Bertrand Bonello’s ‘Saint Laurent’ Is a Dreamy, Delirious Ode to a Troubled Iconoclast

Bertrand Bonello's 'Saint Laurent' Is a Dreamy, Delirious Ode to a Troubled Iconoclast

Rebellious French auteur Bertrand Bonello’s Yves Saint Laurent “biopic” is two-plus hours of a man sufferingly beautifully. For those cinephiles who go weak at the knees for tortured artists and decadents, “Saint Laurent” is movie heaven, starring marquee idol Gaspard Ulliel as the titular fashion-maker at his most gloriously debased. (There’s a million dollar bedroom shot you won’t want to miss.)

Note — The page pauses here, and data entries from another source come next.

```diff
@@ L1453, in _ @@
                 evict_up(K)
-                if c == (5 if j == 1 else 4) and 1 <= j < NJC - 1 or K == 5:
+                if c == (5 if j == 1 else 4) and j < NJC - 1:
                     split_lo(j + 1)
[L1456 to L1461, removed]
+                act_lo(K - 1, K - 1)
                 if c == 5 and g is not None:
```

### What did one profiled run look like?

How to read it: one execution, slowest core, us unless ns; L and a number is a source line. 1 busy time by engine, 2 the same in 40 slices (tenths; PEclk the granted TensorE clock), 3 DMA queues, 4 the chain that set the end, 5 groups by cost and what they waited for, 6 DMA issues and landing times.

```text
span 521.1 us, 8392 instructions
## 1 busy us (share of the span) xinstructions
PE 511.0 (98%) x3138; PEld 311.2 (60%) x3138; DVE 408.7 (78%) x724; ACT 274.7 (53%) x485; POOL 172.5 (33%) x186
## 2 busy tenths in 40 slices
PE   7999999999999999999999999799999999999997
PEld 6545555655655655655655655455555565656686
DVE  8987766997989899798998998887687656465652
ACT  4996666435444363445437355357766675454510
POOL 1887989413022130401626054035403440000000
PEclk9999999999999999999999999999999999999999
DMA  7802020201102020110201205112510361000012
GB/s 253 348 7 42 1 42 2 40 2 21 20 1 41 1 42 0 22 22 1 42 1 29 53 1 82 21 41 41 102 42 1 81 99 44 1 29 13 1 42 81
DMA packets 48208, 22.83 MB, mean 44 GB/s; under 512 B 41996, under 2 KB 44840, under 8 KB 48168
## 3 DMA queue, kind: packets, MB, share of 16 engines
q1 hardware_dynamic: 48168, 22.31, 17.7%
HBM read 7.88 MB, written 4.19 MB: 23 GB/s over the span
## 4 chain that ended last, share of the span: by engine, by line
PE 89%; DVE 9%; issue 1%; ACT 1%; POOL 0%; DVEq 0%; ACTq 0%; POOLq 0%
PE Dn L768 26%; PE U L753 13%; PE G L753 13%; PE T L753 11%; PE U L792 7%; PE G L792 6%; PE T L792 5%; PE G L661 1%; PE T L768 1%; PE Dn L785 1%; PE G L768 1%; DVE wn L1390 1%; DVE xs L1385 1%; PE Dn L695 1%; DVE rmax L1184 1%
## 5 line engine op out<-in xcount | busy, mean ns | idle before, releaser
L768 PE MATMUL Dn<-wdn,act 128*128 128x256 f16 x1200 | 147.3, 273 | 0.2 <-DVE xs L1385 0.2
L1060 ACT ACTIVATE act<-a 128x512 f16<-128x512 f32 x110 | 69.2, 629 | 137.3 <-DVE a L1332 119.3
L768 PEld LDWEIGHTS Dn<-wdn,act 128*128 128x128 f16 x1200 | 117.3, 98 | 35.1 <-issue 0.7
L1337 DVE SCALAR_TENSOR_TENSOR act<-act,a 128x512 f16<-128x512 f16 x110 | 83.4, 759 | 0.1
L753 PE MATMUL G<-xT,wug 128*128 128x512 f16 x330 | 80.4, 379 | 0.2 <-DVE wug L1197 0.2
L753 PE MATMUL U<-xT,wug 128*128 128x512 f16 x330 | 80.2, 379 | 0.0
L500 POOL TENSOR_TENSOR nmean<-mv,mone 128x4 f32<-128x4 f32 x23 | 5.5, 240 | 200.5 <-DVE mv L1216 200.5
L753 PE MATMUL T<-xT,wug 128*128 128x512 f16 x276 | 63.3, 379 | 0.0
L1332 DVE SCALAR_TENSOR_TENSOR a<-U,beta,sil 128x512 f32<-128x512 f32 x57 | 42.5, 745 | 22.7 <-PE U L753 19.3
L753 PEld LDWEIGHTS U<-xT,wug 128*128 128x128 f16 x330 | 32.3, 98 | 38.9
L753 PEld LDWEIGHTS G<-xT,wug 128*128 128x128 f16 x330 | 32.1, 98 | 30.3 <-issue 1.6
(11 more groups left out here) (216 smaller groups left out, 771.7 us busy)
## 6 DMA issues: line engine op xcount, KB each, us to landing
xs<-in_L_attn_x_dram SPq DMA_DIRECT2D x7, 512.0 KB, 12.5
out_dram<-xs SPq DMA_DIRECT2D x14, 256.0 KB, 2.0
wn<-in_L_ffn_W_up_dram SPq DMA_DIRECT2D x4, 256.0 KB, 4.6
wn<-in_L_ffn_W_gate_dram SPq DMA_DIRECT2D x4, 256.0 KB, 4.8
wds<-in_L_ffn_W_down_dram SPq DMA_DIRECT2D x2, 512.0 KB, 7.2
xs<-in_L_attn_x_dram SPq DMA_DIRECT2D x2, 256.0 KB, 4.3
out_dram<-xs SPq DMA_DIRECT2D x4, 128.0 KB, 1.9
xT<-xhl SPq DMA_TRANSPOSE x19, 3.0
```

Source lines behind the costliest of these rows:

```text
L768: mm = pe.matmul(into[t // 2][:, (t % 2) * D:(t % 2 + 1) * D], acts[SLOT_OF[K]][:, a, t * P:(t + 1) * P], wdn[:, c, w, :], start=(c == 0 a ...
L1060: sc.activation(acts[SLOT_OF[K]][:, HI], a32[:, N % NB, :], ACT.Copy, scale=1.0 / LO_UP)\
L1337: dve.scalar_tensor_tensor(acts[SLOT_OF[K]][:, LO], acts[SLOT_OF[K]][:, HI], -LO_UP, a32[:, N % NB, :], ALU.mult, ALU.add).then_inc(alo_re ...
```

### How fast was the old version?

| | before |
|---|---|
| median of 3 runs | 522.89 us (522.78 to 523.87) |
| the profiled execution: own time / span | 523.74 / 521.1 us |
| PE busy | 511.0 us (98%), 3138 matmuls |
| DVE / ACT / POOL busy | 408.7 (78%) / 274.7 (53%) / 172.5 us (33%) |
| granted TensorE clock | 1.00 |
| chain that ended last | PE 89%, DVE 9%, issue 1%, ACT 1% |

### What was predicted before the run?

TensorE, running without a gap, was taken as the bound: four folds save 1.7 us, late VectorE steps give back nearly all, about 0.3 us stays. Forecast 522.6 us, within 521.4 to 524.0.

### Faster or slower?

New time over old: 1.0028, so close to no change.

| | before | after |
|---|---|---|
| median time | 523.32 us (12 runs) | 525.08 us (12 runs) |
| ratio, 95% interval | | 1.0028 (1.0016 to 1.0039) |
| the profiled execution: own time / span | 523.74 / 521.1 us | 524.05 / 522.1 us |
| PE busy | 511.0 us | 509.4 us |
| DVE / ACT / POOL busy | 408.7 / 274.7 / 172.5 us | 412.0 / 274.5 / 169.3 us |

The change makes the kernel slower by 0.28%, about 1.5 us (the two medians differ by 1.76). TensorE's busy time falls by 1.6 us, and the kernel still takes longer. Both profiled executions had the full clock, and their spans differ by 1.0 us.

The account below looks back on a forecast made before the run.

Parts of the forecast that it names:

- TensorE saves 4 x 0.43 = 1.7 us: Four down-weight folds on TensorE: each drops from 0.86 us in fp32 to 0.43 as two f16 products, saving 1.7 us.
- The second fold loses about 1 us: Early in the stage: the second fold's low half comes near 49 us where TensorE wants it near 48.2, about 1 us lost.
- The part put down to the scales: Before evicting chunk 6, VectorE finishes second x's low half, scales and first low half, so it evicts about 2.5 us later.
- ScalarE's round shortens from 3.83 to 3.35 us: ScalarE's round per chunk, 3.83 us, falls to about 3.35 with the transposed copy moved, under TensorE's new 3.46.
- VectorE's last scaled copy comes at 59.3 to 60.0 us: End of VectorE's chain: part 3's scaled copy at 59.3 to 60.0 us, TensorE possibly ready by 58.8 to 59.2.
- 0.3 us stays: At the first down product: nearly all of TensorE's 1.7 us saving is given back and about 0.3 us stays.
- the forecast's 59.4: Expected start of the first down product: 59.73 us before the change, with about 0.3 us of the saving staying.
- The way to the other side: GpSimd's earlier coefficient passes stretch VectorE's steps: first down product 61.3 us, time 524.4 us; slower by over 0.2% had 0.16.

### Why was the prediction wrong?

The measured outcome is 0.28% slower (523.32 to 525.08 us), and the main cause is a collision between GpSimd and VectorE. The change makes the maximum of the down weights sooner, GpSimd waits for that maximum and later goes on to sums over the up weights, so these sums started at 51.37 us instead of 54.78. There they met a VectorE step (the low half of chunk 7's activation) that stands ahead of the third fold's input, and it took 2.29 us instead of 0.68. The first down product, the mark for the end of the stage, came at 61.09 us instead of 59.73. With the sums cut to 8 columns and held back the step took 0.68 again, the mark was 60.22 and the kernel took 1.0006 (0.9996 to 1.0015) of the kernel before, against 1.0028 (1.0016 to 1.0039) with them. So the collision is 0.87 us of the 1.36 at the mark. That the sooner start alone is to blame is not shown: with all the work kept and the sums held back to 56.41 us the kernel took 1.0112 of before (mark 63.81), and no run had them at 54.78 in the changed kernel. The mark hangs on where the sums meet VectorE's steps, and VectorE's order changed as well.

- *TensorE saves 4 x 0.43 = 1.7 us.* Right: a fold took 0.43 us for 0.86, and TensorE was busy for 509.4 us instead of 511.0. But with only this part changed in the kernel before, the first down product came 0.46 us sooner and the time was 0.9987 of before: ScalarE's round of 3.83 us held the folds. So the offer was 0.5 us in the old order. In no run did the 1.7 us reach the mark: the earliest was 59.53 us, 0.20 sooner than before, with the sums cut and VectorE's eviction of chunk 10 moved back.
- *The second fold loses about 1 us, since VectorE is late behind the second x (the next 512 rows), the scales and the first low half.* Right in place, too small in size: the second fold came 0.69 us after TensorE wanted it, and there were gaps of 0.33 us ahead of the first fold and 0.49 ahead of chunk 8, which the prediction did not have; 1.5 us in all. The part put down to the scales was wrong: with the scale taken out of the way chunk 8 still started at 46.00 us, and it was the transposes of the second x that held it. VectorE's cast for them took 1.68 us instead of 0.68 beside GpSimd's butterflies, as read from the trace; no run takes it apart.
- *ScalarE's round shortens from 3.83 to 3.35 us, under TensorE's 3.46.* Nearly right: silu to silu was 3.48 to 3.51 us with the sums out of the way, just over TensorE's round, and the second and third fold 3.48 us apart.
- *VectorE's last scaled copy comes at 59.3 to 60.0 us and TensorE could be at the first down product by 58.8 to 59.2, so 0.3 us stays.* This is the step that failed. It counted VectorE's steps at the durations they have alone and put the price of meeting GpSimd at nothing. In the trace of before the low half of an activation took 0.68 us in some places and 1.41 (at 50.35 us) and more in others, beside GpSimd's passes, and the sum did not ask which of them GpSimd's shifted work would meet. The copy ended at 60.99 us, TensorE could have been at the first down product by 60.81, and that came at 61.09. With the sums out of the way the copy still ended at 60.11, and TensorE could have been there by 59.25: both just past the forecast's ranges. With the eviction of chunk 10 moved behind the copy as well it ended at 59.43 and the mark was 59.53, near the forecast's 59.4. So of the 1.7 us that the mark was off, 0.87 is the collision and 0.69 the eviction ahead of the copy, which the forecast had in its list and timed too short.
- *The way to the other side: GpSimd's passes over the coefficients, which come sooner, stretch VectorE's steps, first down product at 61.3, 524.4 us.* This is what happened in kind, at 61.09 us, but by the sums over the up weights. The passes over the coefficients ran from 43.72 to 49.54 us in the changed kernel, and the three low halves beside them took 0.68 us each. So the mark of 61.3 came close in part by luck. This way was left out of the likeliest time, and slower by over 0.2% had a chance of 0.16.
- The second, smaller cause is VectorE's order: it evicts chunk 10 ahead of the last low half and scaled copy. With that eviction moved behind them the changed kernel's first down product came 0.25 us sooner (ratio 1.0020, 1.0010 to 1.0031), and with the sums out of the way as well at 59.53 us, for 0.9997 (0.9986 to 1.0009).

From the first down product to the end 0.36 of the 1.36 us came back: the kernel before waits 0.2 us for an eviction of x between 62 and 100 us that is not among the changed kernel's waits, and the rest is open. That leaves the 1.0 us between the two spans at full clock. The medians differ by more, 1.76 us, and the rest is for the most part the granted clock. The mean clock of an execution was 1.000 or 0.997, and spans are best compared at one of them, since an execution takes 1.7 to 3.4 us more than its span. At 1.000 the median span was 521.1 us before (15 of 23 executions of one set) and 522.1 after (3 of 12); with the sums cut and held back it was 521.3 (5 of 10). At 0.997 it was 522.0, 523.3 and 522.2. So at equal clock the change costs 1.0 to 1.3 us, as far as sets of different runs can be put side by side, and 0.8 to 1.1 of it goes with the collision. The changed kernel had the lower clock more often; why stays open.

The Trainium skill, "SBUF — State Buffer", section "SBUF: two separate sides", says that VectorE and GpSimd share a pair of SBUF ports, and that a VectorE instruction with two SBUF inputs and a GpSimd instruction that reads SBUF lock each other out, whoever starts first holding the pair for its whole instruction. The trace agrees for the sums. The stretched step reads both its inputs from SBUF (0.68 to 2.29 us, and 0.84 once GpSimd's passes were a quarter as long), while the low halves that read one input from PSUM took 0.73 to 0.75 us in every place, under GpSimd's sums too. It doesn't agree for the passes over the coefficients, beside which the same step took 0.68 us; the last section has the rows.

In his earlier “House of Pleasures,” Bonello confined his vision to the hothouse of a fin-de-siecle bordello; here, he paints his broadest vista yet, swan-diving, with postmodernist zeal, under the skin of an icon. The clothes are gorgeous, and so are the men, as played with twitchy charm by Ulliel, and an almost comically sexy, swarthy, mustachioed Louis Garrel as Jacques de Bascher, one of Saint Laurent’s many despairing lovers.

The film takes place in the late ’60s and early ’70s, when May ’68 was not yet in the cultural rearview mirror. Bonello seasons the film with surrealistic touches, including repeated images of coiled snakes that take on symbolic significance as Laurent hurtles down the road to hell. You know what that is paved with.

Though at times unruly and undisciplined, falling apart at the seams in its final hour that time-jumps to future YSL as played by Helmut Berger, “Saint Laurent” is like an alternate, decadent gay ’70s Scorsese picture, with a flurry of terrific scenes— including a doped-up dance between the fading, bleary-eyed lovers who’ve lost each other to drugs—that simply gut you.

“Saint Laurent” opens May 8 from Sony Pictures Classics.